His father, although a nice person, was less than enthusiastic about me. I learned that he had sent my mom a letter explaining how he could not give his blessing to our marriage because he didn’t think I would be a good [Latina] homemaker and that perhaps I had a little too much ambition outside of the home. Really?!?
Although I’m grateful for finding love at such a young age, I feel like a dodged a bullet by not marrying my first Latino love.
As the years passed, many of my childhood friends married and had kids and I couldn’t help but wonder if I had made a mistake. Should I have married my college Eñye? Why couldn’t I be a “better Latina” and marry early and into my culture? It seemed so much easier and perhaps in many respects it probably would have been, but it was just not my time.
In the six years that followed, I dated a few different types of men. An “older man”, a Cuban (suavecito) poet, a Dutch pilot working on his Visa and an African American guy who grew up in Colorado. And then I met my husband, who I affectionately refer to as the #gringocowboy.
“The heart wants what the heart wants” and I fell head over heels in love with my gringo.
As I sit here writing this blog post, I can honestly say that I’ve never once thought of our relationship as a cultural compromise and nor have I ever felt like I was missing out on something. I grew to love his family like they were people (and not gringos) and realized that although the worlds we grew up in were vastly different, rural Oklahoma and the suburbs of New York City, in many ways they were also very much the same.
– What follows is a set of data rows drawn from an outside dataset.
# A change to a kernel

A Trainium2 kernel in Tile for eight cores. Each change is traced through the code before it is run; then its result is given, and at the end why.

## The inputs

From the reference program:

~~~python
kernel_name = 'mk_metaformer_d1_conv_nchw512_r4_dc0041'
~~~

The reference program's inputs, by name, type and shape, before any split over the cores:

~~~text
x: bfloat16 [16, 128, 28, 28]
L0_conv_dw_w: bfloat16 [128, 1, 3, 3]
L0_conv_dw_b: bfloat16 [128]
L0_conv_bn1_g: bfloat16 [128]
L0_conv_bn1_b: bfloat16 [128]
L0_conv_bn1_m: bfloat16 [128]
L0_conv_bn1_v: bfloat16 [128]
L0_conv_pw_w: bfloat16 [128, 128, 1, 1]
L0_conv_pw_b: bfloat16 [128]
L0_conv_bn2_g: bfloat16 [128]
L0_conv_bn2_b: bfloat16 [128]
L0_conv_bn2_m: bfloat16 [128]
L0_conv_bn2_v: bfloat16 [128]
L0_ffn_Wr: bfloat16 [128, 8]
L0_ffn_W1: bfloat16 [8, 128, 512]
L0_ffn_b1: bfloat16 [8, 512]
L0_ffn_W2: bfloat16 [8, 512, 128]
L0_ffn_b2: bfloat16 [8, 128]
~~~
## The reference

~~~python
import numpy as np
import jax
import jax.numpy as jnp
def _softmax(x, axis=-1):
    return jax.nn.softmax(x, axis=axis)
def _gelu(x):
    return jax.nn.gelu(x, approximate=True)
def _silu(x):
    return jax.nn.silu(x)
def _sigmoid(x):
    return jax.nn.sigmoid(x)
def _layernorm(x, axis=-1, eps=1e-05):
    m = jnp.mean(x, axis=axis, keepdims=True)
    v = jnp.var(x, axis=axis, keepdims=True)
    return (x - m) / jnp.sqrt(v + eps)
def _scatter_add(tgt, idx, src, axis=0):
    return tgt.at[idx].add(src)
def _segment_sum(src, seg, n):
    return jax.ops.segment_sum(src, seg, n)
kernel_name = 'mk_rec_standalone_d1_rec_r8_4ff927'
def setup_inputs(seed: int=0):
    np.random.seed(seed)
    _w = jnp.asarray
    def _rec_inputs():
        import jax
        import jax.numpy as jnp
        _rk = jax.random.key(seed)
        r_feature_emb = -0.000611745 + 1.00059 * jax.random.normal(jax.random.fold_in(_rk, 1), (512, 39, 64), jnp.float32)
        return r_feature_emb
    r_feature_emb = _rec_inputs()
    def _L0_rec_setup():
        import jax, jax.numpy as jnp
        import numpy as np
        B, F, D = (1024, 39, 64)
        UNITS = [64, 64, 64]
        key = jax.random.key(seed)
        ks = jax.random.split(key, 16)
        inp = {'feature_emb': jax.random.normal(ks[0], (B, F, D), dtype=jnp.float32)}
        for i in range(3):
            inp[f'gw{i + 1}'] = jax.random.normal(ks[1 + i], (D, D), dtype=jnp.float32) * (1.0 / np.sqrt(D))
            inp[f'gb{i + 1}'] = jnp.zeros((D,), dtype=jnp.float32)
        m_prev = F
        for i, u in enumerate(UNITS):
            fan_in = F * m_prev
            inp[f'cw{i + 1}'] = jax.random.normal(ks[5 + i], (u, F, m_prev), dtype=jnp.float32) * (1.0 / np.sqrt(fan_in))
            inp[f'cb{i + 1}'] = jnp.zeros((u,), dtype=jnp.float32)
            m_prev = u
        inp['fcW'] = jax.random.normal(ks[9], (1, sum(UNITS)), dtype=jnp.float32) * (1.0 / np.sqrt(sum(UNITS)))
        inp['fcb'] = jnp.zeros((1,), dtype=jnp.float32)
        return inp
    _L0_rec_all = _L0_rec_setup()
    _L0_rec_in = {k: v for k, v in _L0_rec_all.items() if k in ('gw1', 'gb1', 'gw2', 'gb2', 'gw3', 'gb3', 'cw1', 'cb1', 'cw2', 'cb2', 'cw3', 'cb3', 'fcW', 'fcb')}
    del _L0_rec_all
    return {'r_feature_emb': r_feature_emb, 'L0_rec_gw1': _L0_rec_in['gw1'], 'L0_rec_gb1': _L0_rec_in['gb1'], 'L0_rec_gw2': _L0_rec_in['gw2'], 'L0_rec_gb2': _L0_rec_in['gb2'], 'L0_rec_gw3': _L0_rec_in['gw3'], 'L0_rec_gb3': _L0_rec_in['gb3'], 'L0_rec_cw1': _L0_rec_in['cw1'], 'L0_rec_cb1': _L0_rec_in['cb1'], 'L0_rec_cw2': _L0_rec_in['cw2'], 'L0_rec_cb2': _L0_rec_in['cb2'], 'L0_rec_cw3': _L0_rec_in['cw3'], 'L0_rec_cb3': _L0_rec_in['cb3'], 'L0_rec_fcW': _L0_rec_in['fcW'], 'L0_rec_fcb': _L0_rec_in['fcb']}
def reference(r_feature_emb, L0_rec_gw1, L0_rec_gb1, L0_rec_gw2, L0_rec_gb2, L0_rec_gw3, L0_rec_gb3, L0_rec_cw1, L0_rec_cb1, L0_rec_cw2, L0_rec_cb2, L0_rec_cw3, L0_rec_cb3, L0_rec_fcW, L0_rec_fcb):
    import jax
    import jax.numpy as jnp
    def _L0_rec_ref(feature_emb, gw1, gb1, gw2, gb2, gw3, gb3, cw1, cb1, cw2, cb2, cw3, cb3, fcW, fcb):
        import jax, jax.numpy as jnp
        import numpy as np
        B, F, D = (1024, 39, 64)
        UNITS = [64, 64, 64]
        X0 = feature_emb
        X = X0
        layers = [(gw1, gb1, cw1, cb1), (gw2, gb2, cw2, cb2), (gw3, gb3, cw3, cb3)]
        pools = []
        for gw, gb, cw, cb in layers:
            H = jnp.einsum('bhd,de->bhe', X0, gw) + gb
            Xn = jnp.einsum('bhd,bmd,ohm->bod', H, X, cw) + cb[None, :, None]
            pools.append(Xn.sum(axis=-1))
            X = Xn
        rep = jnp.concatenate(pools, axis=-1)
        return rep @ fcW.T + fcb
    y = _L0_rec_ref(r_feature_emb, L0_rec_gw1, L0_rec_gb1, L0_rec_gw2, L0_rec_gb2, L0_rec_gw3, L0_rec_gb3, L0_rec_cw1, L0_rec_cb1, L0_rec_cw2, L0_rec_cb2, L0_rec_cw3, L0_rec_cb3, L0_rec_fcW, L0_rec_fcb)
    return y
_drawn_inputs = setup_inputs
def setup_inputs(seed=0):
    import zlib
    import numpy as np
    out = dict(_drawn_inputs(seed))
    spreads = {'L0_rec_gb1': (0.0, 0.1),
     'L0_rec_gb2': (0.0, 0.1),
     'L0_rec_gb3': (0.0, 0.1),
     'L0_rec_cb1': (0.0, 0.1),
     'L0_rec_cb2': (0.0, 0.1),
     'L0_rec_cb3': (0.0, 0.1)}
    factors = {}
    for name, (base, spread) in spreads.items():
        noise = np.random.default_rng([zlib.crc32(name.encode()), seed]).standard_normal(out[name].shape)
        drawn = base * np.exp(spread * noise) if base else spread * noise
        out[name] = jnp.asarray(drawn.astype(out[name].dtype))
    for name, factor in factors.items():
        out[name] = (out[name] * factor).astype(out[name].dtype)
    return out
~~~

Surprisingly, many of the Latina Eñyes I’ve interviewed for the film married gringos too. Irene Vilar, an author, environmental activist and granddaughter of famous Puerto Rican activist Lolita Lebrón said it best, when she said “When I met my current [gringo] husband, it was through that connection … the way he touched my most internal wound that allowed my heart to open up and go beyond those prejudices.”
As I heard her say that, I wondered if we might have that in common and I looked for ways that my #gringocowboy had connected with me.
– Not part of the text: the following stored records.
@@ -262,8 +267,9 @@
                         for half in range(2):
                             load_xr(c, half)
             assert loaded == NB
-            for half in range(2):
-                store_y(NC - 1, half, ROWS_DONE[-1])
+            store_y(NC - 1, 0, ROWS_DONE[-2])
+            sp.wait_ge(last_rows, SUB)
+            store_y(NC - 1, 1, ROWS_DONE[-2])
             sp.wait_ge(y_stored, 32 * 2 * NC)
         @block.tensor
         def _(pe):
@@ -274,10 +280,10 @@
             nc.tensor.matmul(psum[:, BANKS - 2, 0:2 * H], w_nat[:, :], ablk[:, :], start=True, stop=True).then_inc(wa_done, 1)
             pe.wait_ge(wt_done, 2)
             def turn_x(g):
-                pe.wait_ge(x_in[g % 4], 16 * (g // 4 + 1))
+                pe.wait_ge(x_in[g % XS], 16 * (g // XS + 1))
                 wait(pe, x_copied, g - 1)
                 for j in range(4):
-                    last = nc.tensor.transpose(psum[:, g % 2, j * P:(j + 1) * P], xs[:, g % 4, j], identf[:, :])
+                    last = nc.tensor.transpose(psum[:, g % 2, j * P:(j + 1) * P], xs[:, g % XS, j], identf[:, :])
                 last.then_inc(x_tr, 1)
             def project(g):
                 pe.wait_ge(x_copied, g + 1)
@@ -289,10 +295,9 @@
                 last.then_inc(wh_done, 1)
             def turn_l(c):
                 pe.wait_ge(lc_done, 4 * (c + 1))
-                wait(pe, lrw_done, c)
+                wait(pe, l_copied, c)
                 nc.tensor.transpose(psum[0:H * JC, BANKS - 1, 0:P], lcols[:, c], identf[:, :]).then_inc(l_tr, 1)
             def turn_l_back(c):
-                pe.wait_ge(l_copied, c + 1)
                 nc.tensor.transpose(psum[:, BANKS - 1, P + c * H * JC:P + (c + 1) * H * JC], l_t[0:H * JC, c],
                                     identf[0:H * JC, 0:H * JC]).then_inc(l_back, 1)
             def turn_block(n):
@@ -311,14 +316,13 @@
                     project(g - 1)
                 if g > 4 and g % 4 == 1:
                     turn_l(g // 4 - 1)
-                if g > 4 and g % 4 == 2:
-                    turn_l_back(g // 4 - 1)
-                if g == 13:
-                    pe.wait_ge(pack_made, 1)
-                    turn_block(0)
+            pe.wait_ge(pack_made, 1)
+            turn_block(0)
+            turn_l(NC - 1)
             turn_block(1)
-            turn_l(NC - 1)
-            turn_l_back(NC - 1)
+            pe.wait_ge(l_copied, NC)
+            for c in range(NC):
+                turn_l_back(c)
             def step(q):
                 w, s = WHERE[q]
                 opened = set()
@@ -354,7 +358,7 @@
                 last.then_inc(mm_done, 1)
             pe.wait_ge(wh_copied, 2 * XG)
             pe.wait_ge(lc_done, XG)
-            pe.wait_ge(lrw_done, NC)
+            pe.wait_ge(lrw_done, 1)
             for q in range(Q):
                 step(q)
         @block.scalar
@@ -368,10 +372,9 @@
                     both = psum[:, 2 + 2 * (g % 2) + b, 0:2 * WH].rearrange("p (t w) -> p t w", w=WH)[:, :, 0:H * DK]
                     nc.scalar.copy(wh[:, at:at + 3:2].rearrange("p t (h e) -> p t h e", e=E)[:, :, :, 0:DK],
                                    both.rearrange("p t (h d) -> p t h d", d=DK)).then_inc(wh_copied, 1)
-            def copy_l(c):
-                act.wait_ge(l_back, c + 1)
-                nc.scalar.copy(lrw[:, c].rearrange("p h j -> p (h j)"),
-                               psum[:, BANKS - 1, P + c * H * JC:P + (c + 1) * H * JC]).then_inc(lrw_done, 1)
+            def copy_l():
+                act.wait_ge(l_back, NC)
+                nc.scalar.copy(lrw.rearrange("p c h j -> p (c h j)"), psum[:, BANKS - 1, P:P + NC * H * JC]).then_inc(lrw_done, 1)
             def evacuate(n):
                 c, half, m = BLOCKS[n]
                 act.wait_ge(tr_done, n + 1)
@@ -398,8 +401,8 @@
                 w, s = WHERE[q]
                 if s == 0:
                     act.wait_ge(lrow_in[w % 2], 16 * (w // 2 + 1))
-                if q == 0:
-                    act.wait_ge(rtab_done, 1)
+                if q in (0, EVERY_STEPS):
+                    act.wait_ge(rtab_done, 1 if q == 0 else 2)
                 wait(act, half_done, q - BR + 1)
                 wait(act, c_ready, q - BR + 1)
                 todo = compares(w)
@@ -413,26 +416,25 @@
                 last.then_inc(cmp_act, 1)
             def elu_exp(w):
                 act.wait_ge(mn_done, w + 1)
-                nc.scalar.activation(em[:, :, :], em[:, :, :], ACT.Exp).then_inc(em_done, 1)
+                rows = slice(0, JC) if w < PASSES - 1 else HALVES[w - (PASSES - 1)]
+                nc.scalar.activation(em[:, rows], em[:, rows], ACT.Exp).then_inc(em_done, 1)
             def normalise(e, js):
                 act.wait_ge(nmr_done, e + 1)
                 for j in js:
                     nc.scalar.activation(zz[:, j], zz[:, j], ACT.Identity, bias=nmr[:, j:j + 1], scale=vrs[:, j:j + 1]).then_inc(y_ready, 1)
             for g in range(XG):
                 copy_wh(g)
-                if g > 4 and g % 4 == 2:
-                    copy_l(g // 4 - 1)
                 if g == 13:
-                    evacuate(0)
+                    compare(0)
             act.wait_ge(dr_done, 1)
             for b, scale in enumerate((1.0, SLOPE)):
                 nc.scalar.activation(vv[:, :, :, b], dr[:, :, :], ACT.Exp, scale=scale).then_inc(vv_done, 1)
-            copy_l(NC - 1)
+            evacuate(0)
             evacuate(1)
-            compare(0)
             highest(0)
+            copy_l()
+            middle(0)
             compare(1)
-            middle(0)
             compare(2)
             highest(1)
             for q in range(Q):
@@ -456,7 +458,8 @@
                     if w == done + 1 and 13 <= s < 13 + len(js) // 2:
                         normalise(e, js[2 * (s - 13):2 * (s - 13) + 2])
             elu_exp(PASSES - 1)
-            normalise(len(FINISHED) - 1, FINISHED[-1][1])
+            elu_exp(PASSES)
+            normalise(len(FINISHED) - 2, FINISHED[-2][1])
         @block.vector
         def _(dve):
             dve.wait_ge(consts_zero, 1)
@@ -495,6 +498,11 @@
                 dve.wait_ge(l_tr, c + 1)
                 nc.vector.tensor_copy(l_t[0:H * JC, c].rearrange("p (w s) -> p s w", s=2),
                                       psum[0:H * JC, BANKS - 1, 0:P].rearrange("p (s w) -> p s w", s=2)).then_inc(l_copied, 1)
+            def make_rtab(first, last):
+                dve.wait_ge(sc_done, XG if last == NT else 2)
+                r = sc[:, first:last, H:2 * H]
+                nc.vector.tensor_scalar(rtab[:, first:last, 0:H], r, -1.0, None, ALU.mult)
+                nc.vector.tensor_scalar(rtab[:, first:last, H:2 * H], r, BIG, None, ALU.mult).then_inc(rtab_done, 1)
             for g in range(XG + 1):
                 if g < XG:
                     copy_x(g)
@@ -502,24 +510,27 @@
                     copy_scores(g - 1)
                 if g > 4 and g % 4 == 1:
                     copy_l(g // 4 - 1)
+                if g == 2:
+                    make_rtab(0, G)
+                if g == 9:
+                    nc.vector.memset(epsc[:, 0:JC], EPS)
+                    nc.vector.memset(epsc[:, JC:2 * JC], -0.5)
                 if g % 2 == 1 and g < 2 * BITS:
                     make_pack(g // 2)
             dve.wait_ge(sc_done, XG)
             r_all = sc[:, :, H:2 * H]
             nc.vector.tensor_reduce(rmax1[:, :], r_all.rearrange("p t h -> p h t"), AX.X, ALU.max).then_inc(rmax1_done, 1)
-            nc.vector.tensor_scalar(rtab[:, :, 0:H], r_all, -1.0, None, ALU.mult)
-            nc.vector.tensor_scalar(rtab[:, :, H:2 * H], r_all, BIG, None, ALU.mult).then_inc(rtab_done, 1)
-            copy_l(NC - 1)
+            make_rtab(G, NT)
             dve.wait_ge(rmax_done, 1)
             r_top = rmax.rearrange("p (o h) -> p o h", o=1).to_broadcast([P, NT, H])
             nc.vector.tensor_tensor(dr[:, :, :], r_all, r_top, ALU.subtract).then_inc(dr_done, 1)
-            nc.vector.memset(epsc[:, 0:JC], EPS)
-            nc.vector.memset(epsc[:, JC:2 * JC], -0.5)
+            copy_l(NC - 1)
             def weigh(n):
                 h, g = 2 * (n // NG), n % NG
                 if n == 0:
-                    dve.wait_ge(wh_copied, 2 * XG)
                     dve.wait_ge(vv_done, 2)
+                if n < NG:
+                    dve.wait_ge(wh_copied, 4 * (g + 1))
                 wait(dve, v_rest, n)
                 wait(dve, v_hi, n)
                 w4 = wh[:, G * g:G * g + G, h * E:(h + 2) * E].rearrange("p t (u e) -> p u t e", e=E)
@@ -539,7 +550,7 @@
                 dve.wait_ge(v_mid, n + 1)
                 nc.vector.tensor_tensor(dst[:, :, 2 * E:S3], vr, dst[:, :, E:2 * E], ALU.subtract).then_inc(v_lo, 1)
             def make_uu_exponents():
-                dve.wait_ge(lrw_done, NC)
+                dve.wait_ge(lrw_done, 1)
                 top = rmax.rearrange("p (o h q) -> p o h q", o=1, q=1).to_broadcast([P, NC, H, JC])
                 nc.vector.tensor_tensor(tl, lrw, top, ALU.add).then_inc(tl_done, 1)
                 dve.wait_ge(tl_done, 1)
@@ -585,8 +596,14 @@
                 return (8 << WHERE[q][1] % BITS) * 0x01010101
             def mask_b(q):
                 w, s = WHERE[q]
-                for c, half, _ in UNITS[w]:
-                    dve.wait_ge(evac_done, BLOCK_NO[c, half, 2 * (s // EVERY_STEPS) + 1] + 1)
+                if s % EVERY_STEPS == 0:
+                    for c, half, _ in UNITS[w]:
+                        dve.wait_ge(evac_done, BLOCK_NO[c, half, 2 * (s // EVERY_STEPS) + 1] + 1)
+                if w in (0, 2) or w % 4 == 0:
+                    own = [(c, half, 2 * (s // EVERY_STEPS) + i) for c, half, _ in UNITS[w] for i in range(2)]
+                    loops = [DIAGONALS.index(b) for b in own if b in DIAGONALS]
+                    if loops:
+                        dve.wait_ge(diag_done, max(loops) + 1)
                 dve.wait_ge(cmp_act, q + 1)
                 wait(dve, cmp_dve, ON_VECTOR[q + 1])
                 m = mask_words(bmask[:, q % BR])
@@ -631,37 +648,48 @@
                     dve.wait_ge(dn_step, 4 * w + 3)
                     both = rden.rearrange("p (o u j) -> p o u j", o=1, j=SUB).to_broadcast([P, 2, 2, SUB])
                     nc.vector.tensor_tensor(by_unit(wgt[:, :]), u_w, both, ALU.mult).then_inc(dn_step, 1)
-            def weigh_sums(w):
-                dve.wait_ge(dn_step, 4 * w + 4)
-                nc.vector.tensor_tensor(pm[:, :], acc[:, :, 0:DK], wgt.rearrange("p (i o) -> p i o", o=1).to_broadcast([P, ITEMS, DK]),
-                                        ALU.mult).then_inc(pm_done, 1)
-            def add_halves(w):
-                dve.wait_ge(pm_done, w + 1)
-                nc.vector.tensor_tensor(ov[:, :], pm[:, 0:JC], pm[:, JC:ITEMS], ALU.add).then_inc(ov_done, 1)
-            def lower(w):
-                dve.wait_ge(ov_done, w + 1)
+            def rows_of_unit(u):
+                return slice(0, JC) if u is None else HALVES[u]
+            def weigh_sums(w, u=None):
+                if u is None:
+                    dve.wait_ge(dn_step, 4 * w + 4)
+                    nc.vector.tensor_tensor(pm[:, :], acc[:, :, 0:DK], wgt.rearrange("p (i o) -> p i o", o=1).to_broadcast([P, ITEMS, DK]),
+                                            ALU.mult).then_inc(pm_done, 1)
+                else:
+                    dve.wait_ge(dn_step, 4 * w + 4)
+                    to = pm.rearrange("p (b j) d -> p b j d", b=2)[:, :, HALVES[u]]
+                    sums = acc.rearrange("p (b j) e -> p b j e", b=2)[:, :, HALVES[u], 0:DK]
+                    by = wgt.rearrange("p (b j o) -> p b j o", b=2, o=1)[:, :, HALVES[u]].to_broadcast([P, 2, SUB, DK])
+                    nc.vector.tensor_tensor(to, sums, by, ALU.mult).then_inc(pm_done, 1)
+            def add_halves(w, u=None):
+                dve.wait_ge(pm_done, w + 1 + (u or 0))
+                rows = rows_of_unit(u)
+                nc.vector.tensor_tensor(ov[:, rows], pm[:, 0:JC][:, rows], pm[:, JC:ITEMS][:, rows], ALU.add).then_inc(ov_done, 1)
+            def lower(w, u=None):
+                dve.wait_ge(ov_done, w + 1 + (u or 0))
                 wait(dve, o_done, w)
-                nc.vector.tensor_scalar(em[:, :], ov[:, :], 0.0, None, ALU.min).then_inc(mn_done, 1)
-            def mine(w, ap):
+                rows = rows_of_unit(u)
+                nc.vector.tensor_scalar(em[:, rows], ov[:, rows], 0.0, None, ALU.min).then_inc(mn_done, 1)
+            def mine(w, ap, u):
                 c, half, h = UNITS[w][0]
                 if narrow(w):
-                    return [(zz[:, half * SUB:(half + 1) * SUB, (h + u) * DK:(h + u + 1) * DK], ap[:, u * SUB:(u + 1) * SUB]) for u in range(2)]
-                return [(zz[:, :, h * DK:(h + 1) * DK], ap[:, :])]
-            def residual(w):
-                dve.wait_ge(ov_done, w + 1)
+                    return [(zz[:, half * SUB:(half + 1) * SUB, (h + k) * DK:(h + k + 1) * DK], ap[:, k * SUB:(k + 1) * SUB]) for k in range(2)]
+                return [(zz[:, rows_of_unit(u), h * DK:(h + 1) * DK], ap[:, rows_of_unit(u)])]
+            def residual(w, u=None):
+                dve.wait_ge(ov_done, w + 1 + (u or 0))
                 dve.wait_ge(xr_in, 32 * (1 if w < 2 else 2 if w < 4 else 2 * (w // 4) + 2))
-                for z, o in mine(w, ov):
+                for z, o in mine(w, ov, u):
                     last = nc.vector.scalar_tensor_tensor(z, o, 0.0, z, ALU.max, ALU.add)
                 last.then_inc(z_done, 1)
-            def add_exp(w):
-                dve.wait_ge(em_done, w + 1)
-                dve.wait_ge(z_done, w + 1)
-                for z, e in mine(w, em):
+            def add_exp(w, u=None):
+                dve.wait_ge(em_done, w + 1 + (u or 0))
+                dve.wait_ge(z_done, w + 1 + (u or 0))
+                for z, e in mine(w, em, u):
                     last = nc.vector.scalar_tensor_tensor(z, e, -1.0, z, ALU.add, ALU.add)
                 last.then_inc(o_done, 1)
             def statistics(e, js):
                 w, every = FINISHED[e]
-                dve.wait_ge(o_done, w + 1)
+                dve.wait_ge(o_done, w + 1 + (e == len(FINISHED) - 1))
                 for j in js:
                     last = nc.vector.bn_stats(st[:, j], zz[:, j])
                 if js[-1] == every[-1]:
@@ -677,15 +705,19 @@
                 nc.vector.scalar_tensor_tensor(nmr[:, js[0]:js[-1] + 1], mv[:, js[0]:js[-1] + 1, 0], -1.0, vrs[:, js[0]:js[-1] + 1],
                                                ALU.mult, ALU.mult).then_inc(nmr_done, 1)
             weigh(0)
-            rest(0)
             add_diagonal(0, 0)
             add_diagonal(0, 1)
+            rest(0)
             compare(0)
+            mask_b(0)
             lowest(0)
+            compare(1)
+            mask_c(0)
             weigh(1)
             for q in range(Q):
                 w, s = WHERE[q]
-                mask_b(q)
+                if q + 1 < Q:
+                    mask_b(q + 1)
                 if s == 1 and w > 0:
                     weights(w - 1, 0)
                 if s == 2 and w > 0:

From the very beginning, my gringo husband was so interested in my world. He wanted to know me and he was interested albeit skeptical of the world I experienced as a Latina. It didn’t take long for him to see the bias and to notice the differences in the contrasting worlds I vacillated between.
He fell in love with both sides (and the middle) of that intersection and has always been a sensitive ear listening to my angst. He is my champion, my encourager and my rock. He posts my content to mostly crickets on his Facebook feed and he is not deterred.
He loves my mother’s flan, he’ll steal platanos maduros off my plate when I’m not watching and he practically inhaled a tembleque a friend made for us for Christmas.
He’s a wonderful father and loves that our daughters are half Puerto Rican. He loves for me to cook for him and I do that with love almost every night of the week. Not because I’m a “good Latina wife” (okay, maybe a little) but because I love him and that’s one way that I show it. #lovelanguage
While saying “I married a gringo” out loud highlights the “difference” between us, I honestly can say I don’t feel this “difference” in our day to day lives. But for the record, I did marry a gringo and I wouldn’t have it any other way.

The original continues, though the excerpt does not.